Work required
Below are some records; quote exactly the lines from the one that contains "- Hunk 1 rewrites" through the one that contains "- Hunk 2 moves", inclusive, and no others.

Exercise inputs
——

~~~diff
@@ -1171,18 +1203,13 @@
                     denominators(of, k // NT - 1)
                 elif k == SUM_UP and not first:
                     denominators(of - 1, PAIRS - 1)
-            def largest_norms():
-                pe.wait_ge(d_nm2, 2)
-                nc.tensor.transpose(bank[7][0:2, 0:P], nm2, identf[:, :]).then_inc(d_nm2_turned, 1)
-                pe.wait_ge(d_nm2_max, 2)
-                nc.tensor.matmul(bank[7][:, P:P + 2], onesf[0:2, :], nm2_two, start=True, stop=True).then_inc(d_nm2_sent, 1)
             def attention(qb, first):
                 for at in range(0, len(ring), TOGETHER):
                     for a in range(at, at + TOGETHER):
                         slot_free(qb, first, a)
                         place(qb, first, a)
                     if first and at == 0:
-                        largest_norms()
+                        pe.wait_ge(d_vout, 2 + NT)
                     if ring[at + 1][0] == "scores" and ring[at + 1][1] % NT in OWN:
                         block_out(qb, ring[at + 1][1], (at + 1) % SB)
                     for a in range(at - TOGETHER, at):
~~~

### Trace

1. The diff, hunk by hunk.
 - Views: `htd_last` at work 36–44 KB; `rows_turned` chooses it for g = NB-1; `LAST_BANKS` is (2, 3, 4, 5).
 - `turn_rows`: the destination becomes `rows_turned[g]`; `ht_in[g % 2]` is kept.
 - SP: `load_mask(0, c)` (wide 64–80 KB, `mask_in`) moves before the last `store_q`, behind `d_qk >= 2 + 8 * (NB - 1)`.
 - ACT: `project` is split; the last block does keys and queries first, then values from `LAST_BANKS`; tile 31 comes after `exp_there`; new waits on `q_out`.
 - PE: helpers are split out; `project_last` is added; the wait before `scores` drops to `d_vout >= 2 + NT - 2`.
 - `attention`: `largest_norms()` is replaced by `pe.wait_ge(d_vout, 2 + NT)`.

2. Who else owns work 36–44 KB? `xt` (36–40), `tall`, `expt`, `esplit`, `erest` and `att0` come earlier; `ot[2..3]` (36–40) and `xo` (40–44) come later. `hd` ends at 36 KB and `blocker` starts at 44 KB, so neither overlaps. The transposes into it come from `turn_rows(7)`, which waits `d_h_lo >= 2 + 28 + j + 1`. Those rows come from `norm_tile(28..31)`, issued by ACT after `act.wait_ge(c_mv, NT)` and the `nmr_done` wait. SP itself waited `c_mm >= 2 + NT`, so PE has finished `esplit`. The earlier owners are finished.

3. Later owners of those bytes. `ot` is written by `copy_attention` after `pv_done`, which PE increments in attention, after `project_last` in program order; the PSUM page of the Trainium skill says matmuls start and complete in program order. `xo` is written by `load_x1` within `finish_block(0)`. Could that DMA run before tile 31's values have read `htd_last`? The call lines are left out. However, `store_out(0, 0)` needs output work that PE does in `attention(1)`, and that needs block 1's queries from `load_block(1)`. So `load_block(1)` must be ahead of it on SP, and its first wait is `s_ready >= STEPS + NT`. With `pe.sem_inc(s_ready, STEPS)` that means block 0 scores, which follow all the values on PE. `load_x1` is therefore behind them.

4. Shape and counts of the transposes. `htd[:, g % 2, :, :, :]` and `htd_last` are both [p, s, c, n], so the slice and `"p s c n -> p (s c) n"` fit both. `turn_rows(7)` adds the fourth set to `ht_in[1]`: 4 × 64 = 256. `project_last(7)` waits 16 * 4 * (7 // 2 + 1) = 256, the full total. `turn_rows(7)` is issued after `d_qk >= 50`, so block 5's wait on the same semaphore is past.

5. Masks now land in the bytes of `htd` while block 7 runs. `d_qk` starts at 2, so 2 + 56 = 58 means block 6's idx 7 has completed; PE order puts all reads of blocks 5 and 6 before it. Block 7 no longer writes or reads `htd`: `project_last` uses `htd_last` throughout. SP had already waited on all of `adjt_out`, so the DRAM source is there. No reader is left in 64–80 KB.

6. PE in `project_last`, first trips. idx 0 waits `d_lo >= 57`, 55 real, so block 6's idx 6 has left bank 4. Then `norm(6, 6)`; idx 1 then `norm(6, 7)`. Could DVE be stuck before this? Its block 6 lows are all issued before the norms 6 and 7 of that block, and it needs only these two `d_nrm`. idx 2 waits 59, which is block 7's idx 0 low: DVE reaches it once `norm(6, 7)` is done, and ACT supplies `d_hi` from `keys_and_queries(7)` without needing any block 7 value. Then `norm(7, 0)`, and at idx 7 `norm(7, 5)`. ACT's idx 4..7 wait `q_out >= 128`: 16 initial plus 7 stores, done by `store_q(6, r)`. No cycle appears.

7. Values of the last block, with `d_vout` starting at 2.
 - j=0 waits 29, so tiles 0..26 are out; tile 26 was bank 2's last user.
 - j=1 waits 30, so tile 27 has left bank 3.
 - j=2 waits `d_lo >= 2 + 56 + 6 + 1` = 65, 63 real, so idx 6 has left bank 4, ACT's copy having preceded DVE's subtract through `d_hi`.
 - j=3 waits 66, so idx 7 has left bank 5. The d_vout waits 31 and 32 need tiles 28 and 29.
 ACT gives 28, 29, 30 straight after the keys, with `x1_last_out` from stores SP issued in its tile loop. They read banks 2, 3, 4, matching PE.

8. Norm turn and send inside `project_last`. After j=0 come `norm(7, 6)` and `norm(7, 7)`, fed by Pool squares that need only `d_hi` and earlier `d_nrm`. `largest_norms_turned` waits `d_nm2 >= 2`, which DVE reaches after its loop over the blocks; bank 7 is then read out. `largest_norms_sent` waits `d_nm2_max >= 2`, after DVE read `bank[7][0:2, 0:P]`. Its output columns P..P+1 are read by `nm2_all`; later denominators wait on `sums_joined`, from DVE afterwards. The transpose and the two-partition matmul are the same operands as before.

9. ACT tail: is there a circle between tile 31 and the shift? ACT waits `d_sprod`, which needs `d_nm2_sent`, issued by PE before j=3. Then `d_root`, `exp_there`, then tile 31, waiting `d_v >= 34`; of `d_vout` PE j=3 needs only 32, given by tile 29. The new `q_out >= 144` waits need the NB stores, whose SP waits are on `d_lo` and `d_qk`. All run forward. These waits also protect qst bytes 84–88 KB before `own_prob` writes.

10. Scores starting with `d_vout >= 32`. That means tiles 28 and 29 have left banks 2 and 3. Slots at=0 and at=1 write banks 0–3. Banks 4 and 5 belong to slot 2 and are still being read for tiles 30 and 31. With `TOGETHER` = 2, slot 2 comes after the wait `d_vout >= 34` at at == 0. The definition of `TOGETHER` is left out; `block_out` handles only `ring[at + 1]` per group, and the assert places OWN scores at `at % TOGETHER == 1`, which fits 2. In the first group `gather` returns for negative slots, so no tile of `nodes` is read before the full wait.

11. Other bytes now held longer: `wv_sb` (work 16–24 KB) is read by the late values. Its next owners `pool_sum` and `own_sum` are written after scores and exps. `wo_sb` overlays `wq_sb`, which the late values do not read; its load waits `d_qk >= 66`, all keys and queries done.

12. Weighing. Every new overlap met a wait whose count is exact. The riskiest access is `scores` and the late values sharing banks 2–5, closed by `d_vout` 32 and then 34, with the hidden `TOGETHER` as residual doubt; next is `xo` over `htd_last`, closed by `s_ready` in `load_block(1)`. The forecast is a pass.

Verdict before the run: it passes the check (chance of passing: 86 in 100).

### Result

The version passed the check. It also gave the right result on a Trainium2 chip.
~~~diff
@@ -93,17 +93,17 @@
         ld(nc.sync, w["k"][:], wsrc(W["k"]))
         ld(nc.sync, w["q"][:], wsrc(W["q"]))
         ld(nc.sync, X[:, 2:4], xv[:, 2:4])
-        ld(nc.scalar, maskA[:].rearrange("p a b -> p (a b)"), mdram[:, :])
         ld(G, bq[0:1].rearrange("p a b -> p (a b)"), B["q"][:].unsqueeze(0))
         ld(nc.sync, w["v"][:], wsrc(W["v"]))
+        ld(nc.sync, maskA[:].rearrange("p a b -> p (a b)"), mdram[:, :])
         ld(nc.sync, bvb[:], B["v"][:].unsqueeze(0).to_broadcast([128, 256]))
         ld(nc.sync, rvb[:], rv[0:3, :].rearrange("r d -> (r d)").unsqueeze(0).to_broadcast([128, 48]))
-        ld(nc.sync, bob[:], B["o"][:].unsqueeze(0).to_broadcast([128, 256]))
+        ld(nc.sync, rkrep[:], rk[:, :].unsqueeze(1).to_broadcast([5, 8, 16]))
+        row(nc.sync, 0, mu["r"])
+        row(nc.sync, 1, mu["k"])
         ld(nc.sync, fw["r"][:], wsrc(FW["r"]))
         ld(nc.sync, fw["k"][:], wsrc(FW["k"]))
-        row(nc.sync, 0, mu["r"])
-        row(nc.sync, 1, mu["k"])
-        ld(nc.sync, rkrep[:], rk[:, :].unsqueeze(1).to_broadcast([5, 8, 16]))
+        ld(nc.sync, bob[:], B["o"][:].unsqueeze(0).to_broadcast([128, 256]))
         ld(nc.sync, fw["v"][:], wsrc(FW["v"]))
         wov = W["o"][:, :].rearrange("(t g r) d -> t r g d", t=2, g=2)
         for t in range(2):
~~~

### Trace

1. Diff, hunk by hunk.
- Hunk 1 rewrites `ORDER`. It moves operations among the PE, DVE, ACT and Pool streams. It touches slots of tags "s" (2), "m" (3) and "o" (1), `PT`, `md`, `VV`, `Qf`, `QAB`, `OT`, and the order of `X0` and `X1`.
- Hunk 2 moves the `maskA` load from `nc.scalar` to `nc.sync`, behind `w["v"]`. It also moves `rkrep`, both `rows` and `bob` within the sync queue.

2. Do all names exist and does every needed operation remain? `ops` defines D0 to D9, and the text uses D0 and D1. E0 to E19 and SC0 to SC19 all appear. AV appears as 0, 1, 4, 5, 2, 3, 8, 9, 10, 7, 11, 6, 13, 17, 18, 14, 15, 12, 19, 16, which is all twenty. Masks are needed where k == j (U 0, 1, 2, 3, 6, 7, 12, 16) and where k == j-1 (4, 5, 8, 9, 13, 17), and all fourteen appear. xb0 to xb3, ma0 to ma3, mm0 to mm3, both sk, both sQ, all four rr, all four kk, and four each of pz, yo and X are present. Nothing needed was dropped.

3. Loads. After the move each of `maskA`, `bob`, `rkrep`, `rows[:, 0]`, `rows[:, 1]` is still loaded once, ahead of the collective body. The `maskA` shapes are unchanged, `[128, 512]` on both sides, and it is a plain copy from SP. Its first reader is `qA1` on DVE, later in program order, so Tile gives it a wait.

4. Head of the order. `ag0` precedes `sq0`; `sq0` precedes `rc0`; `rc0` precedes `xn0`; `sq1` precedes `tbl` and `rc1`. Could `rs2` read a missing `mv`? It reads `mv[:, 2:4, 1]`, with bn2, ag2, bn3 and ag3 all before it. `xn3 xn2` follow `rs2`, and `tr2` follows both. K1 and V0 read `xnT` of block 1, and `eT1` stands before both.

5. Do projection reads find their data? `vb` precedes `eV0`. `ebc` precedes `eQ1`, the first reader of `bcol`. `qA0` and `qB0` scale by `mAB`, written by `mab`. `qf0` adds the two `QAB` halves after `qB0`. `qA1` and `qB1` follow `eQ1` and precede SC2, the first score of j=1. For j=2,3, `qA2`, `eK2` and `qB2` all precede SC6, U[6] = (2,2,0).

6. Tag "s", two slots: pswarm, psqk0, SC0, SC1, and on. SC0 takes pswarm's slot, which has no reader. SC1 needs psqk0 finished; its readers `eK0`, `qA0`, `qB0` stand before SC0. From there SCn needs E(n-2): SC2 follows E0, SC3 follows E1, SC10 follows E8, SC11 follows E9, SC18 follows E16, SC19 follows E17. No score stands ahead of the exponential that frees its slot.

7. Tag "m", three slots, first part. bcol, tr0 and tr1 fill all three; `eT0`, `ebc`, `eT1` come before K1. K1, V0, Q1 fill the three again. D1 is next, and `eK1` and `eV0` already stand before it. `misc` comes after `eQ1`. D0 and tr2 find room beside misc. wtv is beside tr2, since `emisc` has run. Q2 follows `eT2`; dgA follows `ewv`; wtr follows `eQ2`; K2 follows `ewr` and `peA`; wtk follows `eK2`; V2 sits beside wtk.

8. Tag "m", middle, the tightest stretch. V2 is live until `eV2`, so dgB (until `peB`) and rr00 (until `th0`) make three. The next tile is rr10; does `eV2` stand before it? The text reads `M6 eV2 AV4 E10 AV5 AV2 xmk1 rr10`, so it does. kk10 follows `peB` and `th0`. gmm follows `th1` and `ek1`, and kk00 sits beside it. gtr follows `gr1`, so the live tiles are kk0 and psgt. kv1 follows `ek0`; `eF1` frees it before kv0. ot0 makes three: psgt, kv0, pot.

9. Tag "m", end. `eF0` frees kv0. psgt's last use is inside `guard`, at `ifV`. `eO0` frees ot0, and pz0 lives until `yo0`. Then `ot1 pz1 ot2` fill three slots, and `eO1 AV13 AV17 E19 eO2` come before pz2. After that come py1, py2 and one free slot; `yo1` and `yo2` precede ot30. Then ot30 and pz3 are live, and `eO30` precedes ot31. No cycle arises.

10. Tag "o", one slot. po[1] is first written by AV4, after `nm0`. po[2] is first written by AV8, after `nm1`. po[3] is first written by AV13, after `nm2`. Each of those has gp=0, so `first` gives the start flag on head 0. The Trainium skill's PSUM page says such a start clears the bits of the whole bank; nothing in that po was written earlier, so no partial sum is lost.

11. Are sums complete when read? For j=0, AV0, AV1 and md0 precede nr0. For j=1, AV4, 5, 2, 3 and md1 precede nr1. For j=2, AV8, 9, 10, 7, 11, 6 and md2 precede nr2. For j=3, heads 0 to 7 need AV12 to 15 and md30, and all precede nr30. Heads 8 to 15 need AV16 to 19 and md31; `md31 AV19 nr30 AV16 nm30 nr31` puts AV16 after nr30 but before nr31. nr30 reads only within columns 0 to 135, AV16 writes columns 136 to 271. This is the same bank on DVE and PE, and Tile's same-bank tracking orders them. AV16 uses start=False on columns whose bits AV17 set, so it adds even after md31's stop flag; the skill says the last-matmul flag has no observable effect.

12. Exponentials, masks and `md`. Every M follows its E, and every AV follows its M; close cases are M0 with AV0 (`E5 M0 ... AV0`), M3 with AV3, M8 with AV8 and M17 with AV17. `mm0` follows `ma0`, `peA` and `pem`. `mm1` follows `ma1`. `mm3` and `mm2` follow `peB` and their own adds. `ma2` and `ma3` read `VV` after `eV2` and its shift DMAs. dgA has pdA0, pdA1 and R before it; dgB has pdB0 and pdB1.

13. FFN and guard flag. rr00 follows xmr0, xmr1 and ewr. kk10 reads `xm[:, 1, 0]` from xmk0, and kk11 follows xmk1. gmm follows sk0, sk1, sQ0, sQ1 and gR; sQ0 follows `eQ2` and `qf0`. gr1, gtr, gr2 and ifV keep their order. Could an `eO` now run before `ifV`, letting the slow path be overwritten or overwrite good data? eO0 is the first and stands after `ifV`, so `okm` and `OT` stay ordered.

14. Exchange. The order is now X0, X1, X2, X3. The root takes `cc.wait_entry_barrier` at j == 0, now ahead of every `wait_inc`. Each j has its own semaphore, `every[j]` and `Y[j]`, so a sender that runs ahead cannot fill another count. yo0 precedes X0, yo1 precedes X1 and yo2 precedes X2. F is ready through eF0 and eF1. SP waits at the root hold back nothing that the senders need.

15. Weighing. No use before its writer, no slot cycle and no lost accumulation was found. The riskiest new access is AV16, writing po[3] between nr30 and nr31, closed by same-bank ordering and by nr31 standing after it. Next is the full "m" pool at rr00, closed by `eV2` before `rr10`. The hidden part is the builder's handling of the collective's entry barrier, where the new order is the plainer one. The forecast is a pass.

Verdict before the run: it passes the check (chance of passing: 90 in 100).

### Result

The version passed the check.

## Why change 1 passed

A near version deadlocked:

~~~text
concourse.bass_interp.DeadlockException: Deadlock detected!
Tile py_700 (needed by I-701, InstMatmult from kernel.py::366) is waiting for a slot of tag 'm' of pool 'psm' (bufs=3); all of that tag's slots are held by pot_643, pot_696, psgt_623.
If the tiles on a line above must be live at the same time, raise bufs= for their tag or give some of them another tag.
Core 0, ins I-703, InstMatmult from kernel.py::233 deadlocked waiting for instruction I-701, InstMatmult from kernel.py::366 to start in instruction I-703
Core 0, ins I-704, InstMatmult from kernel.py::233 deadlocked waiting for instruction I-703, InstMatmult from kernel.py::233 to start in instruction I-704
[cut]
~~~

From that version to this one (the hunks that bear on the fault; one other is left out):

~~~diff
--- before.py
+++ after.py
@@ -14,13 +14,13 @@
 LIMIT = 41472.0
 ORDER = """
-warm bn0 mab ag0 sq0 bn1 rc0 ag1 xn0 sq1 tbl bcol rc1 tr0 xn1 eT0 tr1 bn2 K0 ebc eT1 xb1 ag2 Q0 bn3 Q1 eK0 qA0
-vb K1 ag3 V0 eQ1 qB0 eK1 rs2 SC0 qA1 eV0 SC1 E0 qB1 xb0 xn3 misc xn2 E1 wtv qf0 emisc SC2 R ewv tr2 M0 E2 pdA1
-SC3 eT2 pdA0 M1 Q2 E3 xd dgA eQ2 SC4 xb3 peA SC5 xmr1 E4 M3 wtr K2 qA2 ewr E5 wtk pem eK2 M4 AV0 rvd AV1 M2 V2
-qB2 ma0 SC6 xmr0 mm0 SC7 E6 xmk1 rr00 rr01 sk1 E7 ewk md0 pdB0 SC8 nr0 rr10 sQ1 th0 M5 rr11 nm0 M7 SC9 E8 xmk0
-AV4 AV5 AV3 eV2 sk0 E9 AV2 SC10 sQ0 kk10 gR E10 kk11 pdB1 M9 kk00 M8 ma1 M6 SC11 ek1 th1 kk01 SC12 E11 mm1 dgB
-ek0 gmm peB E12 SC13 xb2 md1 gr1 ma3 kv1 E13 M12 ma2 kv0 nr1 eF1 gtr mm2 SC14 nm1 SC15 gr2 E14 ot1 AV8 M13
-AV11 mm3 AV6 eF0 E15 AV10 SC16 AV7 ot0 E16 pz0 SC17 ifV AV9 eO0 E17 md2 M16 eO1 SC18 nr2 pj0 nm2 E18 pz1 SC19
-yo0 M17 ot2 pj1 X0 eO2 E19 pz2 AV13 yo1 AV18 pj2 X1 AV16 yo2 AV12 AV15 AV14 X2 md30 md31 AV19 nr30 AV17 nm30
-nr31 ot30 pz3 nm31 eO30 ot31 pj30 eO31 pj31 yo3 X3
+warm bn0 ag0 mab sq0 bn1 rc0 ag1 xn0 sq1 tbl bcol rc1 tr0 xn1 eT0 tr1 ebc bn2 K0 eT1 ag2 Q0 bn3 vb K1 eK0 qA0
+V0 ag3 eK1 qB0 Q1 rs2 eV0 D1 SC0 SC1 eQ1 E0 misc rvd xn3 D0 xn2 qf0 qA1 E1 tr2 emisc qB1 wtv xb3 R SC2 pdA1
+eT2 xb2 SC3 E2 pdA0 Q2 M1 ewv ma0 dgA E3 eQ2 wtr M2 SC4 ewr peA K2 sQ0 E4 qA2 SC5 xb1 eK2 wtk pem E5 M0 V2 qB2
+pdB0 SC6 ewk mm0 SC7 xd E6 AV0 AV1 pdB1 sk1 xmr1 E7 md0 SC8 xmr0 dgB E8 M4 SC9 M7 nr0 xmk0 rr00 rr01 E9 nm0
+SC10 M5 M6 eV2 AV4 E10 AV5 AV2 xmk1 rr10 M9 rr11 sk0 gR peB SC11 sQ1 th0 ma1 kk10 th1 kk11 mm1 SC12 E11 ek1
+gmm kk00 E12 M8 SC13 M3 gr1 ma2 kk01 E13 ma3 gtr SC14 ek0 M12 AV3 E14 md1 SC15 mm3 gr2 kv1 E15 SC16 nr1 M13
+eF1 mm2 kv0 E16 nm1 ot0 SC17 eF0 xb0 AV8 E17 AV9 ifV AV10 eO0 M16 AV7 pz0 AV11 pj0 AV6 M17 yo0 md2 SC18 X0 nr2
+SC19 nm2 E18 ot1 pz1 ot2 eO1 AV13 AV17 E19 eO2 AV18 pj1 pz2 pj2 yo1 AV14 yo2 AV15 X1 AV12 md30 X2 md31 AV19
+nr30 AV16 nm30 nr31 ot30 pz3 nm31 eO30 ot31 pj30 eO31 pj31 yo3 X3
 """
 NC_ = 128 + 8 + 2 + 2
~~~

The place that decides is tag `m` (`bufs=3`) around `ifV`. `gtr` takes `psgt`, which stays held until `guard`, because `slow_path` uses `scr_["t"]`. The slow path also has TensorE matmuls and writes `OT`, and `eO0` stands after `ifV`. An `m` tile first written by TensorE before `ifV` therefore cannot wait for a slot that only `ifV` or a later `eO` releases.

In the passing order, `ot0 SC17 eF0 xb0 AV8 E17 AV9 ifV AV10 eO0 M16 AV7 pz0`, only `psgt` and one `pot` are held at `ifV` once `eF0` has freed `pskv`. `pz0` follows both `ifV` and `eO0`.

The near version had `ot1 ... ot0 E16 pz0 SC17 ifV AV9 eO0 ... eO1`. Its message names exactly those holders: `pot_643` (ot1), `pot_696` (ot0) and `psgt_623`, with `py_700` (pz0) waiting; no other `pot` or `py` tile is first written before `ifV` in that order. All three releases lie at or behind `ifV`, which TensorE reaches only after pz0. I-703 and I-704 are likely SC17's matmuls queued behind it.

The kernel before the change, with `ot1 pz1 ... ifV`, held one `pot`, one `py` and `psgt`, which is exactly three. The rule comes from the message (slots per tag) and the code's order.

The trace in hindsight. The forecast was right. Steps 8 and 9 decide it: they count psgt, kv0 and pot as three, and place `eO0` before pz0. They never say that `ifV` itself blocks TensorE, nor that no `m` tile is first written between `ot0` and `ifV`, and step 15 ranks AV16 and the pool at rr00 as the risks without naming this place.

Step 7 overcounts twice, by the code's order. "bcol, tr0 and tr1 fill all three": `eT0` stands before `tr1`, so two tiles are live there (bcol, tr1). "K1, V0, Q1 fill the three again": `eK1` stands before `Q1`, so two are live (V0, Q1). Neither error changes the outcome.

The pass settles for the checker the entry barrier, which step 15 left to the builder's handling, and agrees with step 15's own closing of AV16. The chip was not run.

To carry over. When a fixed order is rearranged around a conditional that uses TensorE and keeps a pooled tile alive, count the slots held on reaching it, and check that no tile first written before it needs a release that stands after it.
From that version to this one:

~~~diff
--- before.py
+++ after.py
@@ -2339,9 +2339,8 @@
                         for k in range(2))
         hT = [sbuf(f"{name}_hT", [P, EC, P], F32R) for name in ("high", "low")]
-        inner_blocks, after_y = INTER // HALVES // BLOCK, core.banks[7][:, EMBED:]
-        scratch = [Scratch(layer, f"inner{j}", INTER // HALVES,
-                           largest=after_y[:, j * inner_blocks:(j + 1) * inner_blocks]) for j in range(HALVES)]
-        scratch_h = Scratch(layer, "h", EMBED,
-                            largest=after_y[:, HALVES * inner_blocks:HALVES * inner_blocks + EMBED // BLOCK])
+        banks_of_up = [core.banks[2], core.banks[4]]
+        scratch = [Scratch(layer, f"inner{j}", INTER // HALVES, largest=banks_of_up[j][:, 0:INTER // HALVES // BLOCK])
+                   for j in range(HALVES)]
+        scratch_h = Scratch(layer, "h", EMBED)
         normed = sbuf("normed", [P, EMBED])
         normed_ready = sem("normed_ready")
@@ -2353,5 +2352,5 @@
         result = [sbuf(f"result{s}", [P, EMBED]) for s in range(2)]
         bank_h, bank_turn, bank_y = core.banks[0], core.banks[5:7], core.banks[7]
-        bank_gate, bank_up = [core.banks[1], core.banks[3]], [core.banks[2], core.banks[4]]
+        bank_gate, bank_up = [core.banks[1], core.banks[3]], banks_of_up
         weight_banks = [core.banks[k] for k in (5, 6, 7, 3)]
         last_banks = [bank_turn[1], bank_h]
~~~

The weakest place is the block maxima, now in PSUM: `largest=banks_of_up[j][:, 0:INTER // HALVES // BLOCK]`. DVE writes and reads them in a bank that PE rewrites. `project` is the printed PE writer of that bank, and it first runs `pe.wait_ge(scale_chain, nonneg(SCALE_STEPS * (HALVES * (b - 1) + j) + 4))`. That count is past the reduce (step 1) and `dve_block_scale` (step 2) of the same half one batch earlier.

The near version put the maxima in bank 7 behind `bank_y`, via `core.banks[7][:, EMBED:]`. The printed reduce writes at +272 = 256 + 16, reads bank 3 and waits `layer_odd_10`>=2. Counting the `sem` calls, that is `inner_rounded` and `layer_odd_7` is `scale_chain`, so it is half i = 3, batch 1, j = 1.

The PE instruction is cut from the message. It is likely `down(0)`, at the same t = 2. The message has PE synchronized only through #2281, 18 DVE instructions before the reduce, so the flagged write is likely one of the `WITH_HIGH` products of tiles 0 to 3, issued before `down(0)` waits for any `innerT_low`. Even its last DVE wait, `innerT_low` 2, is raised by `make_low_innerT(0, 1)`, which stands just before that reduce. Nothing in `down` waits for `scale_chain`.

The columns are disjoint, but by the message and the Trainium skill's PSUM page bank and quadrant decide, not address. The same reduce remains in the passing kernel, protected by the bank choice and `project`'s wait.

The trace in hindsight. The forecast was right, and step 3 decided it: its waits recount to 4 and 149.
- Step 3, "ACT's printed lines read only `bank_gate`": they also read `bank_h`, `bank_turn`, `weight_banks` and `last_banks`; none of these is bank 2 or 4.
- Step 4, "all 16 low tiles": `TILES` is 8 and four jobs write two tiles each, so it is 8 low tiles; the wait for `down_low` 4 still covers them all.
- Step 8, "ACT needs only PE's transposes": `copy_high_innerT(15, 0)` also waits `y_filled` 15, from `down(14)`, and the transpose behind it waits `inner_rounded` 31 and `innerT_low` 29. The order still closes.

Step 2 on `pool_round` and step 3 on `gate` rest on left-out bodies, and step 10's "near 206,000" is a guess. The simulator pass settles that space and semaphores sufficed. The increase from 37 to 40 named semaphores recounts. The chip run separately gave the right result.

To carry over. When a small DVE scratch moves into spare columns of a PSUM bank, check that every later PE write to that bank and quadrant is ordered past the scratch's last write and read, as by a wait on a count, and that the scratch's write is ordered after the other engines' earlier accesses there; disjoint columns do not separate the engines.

——

The completed task
- Hunk 1 rewrites `ORDER`. It moves operations among the PE, DVE, ACT and Pool streams. It touches slots of tags "s" (2), "m" (3) and "o" (1), `PT`, `md`, `VV`, `Qf`, `QAB`, `OT`, and the order of `X0` and `X1`.
- Hunk 2 moves the `maskA` load from `nc.scalar` to `nc.sync`, behind `w["v"]`. It also moves `rkrep`, both `rows` and `bob` within the sync queue.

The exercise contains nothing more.